Algeria History – The Kabylia

By | December 13, 2021

First of all, it is necessary to examine separately the sector of Kabylia, which is the most mountainous part of the Tell, and where the highest peak, which reaches 2308 meters, rises in the Djurdjura. But here the mountains are, more than anything else, massive. The most famous landscapes are a few throats (gorges) dug deep into the socket (Palestro, the Iron Gates gorges of Kerrata). The mountainous mass immediately flanks the sea (renowned setting followed by the road between Bugia and Djidjelli), and is not interrupted by internal plains; among the flat areas, the most important is the Soummam valley. which ends in Bugia, but it is narrow and dominated by high mountains: the Turks of Bugia have never been able to use the Soummam as an access route.

The massif of the Kabylia attracts the rains, and as a whole it is closed in the curve of 800 millimeters, although a large part of it receives more than one meter. One station averaged 1357 mm for a decade. The largest forests of Algeria are in Kabylia, especially on the flysch sandstones (several species of green oaks; large expanses covered with corks).

The residents of Kabylia represent what the country has the most characteristic.

It should not be forgotten that a tribe of Kabili, that of the Ketāmah, founded the Fāṭimida dynasty, and that under the Fāṭimids and under the Ṣanhāgiah emirs, from the century X to XII, the Kabyles dominated the entire Maghreb to E. della Muluia. No other Algerian tribe has a similar past; and even at present the Kabyles retain a kind of primacy. At the eastern end of Kabylia (east of the Babors, between Sétif and Djidjelli), that is to say in the ancient territory of the Ketāmah, the natives speak a special Arabic, which seems to date back to the great Fāṭimid era; but elsewhere the Kabyles speak Berber, and generally do not speak Arabic; however, they are very different from their neighbors, the Chaouïa, who also speak Berber, sedentary peasants, especially arboriculturists, very jealous of individual property and their land. The Cabili live grouped in large villages, which they have always managed by themselves, and which, until the French conquest, had never obeyed a foreign master. They have aroused keen interest in the learned, and have been studied by them like no other indigenous group.

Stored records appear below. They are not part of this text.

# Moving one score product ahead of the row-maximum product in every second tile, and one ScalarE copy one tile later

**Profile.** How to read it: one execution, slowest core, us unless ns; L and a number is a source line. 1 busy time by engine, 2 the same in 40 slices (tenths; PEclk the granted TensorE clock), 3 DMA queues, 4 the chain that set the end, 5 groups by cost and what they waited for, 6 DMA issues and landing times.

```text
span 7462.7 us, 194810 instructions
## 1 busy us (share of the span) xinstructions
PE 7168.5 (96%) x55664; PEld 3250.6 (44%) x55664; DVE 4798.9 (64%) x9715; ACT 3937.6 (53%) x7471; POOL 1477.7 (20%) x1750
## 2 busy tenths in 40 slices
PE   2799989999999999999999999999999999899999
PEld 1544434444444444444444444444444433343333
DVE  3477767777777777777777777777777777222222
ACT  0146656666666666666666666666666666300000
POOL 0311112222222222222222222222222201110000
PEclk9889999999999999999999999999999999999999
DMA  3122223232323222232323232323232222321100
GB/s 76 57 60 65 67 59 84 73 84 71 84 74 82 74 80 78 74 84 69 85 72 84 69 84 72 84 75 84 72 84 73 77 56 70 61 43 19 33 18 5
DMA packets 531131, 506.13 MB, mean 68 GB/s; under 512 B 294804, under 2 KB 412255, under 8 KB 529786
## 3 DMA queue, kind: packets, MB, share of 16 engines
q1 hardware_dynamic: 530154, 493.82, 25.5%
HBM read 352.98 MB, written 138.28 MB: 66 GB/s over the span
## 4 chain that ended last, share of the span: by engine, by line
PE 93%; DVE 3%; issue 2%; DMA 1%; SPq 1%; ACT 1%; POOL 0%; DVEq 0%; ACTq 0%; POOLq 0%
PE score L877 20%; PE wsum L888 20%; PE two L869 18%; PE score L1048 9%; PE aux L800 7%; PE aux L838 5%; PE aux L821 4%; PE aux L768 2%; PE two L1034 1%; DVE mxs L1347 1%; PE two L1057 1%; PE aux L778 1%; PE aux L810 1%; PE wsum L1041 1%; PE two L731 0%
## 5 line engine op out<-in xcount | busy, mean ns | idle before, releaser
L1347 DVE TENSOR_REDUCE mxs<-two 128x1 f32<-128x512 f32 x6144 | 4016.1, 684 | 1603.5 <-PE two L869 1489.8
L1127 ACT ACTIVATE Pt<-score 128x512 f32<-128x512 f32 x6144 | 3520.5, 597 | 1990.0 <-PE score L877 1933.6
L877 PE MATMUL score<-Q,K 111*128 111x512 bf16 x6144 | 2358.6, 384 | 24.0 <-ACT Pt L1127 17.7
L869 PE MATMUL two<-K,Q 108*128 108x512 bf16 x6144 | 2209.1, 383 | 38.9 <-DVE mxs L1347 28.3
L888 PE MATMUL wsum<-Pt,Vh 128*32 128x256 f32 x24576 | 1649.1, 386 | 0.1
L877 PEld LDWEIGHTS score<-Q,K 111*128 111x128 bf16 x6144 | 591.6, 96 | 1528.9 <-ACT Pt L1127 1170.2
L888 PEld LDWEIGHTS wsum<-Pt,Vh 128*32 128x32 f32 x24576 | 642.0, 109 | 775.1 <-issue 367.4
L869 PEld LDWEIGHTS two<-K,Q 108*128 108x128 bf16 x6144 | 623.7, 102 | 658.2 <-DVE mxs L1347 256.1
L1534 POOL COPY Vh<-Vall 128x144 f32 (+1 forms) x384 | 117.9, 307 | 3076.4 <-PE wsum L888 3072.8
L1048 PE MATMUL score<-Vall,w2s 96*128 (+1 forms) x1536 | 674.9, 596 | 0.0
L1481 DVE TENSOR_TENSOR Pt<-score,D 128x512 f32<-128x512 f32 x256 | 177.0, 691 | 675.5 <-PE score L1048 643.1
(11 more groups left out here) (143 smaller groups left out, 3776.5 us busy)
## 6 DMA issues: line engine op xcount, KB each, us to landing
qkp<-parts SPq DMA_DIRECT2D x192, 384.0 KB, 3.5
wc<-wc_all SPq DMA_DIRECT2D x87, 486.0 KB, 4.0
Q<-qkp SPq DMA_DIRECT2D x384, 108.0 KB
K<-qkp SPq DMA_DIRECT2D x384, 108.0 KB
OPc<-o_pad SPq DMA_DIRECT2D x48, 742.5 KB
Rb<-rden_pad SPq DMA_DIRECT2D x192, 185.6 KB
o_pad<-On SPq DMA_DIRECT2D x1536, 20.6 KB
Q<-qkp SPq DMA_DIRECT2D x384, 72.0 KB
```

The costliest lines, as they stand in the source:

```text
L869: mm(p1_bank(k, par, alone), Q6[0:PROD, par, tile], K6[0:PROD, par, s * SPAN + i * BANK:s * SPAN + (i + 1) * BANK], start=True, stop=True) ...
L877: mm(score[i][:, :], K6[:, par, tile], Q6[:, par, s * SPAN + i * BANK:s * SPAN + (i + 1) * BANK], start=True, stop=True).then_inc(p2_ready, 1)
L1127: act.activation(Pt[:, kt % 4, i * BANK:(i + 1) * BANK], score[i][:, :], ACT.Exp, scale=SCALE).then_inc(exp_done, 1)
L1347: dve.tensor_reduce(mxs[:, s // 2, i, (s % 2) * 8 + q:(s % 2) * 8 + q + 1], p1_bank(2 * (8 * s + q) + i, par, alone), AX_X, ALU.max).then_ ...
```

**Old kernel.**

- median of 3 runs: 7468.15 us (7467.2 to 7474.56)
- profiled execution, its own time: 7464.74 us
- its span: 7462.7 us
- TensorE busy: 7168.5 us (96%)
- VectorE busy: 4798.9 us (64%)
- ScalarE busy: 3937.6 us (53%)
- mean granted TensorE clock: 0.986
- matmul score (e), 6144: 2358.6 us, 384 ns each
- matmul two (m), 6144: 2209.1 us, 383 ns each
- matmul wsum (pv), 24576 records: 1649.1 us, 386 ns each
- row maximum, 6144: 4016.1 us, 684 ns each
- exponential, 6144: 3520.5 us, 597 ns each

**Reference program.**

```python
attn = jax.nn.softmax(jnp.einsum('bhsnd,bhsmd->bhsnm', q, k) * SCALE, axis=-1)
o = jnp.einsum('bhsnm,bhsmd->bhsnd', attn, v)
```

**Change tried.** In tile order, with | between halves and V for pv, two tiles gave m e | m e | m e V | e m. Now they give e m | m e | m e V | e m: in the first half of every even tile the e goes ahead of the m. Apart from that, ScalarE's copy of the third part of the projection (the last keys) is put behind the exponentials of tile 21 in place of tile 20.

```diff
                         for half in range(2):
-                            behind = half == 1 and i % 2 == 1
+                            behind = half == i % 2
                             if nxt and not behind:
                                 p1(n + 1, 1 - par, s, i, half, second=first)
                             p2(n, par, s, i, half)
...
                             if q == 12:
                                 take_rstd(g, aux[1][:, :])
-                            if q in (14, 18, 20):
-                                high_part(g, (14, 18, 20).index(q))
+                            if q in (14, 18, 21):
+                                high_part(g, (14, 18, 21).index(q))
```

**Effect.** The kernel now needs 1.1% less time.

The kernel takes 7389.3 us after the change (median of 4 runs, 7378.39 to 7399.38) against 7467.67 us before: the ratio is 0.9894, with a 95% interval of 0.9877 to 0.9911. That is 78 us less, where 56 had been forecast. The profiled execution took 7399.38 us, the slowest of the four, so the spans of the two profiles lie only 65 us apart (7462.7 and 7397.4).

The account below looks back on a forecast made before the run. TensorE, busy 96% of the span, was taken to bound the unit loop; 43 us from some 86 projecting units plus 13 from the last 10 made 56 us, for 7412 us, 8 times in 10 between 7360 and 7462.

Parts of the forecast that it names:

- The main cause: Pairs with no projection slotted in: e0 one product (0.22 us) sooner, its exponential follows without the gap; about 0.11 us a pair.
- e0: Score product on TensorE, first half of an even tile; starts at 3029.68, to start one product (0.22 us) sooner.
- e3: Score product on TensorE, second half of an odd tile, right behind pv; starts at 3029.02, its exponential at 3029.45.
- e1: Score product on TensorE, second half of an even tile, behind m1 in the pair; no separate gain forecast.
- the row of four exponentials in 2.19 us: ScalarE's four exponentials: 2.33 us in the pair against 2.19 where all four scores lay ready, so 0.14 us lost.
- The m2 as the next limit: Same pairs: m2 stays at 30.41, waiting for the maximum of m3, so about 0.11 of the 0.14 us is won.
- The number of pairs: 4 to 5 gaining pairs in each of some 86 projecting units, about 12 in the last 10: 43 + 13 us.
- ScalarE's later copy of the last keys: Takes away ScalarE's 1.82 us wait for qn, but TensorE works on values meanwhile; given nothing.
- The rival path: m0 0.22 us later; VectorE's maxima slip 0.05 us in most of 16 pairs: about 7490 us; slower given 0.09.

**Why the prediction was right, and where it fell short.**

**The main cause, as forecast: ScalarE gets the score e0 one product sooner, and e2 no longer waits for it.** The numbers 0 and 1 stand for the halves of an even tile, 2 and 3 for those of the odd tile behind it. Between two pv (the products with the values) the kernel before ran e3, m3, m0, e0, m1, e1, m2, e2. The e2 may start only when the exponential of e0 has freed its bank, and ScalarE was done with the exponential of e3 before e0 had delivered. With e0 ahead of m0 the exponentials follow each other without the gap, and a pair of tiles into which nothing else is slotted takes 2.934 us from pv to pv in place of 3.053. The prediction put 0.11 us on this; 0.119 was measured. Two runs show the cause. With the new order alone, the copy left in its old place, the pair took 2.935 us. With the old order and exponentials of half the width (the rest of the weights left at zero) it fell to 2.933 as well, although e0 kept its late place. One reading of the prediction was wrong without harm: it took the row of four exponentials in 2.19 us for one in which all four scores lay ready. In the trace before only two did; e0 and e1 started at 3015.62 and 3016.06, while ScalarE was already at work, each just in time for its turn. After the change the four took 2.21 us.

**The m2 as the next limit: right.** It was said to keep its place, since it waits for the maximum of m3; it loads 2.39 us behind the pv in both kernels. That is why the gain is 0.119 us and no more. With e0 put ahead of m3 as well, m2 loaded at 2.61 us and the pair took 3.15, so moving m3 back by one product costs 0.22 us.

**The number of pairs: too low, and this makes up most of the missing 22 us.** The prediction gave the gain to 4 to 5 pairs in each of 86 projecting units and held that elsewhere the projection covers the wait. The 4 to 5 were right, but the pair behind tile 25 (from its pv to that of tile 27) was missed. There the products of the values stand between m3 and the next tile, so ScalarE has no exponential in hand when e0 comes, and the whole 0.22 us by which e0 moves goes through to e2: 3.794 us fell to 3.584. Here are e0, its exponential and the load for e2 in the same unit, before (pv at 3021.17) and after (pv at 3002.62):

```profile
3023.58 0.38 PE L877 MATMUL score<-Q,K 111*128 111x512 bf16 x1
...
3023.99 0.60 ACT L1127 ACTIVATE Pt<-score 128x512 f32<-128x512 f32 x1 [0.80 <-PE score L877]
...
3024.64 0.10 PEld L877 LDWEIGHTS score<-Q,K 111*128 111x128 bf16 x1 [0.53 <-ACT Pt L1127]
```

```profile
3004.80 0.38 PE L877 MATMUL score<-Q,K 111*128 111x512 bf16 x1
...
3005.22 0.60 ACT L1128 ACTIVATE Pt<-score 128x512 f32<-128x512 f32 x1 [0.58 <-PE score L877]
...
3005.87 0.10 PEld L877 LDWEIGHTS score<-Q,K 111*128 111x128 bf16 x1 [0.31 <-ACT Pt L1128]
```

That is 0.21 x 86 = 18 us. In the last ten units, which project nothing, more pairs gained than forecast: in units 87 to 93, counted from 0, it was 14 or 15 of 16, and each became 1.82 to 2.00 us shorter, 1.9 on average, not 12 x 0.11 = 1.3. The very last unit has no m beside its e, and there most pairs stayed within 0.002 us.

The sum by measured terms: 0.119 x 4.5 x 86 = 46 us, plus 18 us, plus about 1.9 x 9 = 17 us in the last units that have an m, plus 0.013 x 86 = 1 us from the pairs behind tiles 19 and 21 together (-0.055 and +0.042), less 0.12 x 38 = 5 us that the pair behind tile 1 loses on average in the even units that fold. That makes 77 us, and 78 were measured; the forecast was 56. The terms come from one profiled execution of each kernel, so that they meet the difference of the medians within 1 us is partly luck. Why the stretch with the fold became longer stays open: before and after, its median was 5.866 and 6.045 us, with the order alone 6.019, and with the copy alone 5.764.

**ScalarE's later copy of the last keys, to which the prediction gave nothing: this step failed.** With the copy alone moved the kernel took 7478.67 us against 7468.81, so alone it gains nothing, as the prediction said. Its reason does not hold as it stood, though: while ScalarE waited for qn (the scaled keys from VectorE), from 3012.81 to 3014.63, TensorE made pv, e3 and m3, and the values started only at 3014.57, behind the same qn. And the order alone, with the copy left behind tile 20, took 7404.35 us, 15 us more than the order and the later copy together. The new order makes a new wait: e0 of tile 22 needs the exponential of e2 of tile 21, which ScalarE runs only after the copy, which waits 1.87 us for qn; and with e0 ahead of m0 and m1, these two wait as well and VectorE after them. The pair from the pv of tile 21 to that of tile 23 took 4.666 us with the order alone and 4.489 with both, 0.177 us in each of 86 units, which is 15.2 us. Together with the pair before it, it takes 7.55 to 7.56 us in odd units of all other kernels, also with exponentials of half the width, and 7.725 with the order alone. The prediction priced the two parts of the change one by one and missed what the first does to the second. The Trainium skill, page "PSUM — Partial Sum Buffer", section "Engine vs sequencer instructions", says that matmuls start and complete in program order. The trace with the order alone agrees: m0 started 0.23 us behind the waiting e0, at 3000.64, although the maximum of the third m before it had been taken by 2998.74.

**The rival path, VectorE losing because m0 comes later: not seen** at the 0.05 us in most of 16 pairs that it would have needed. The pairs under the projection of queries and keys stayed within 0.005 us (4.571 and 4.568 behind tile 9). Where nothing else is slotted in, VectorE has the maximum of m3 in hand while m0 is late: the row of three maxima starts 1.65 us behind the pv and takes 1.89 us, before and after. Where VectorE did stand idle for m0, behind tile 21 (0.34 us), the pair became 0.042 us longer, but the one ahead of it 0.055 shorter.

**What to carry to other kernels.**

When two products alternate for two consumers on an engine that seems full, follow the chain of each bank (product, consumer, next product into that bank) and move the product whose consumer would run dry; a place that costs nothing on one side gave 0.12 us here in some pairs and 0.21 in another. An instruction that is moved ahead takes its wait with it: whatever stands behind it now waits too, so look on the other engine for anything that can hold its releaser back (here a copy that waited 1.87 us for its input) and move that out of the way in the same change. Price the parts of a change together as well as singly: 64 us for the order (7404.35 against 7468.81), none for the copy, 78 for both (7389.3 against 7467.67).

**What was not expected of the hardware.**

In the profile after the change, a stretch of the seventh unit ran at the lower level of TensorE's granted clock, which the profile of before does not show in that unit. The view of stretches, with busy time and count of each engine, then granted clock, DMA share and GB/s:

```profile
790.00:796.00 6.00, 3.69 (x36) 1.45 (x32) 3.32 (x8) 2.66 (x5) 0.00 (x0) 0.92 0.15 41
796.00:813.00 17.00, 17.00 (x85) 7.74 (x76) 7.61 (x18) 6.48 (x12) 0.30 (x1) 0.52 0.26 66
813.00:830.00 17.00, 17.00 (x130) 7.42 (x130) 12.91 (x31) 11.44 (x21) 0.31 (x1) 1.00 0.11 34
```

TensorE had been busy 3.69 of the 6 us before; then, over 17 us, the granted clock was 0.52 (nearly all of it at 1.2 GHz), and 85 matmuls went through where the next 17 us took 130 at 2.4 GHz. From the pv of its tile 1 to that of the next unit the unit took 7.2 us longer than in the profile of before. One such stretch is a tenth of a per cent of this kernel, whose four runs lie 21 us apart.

The population density is much higher than in all other indigenous groups: it reaches over 100 residents per square kilometer. This mountain breed, poor, energetic and prolific, migrates in swarms. Since 1830 the Kabyles have tended to keep other natives away from the city of Algiers. Smugglers can be found everywhere. The immigration of indigenous Algerians to France, which increased after the war, is for the most part by Cabili (almost 100,000 individuals). This emigration, which is temporary, returns to Kabylia men who have become familiar with the French language and who have opened their minds to new horizons. For Algeria history, please check historyaah.com.

Kabylia is the only part of the Tell that has opposed economic resistance to the penetration of the colonists; this was already the case at the time of the Roman Empire: indeed, very few Roman ruins have been found by archaeologists in the region.

The Roman road, which connected Mauretania Sitifiana to Mauretania Cesariana, that is the region of Sétif to that of Algiers, did not pass through Kabylia, but bordered its southern edge (Auzia, Rapidi ; today: Aumale, Berrouaghia). In this, France did not follow Rome. To the way of the crests, dear to the natives, the modern engineer, not wanting to leave the coast, always prefers the way of the valleys. Thus the railway crosses the Kabylia through the Isser valley and the Soummam valley, with branches towards the urban centers: Tizi-Ouzou, Bugia. Nowhere else do trains pass in the midst of such a grandiose landscape; here they enter magnificent gorges (Palestro, Iron Gates). Tizi-Ouzou, capital of the Great Kabylia, in an amphitheater of granite peaks, each of which has a village of Cabili on the top, with the horizon closed to the South. by the limestone and toothed crests of the Djurdjura, is a wonderful excursion center. A truckable road completes the circuit, joining Tizi-Ouzou to Bugia, through magnificent forests. The interests of tourism are therefore well served; but those of colonization are less so.

On the ancient Roman road, around Aumale, the lack of railway lines hindered any progress. Along the railway, in the heart of the mountains, he was faced with the economic resistance of the Cabili, who live off their work and have a deep love for the land. Bugia, which is the least bad natural port of Algeria, has not become a large commercial port, like Algiers, Oran or Bona. The traveler who travels by train from Algiers to Constantina, entering Kabylia no longer sees the uninterrupted succession of vineyards and fields; he will find such a spectacle only outside Kabylia, in the vicinity of Sétif. Kabylia is sandwiched between the two deeply colonized parts of the Tell, the western and the eastern.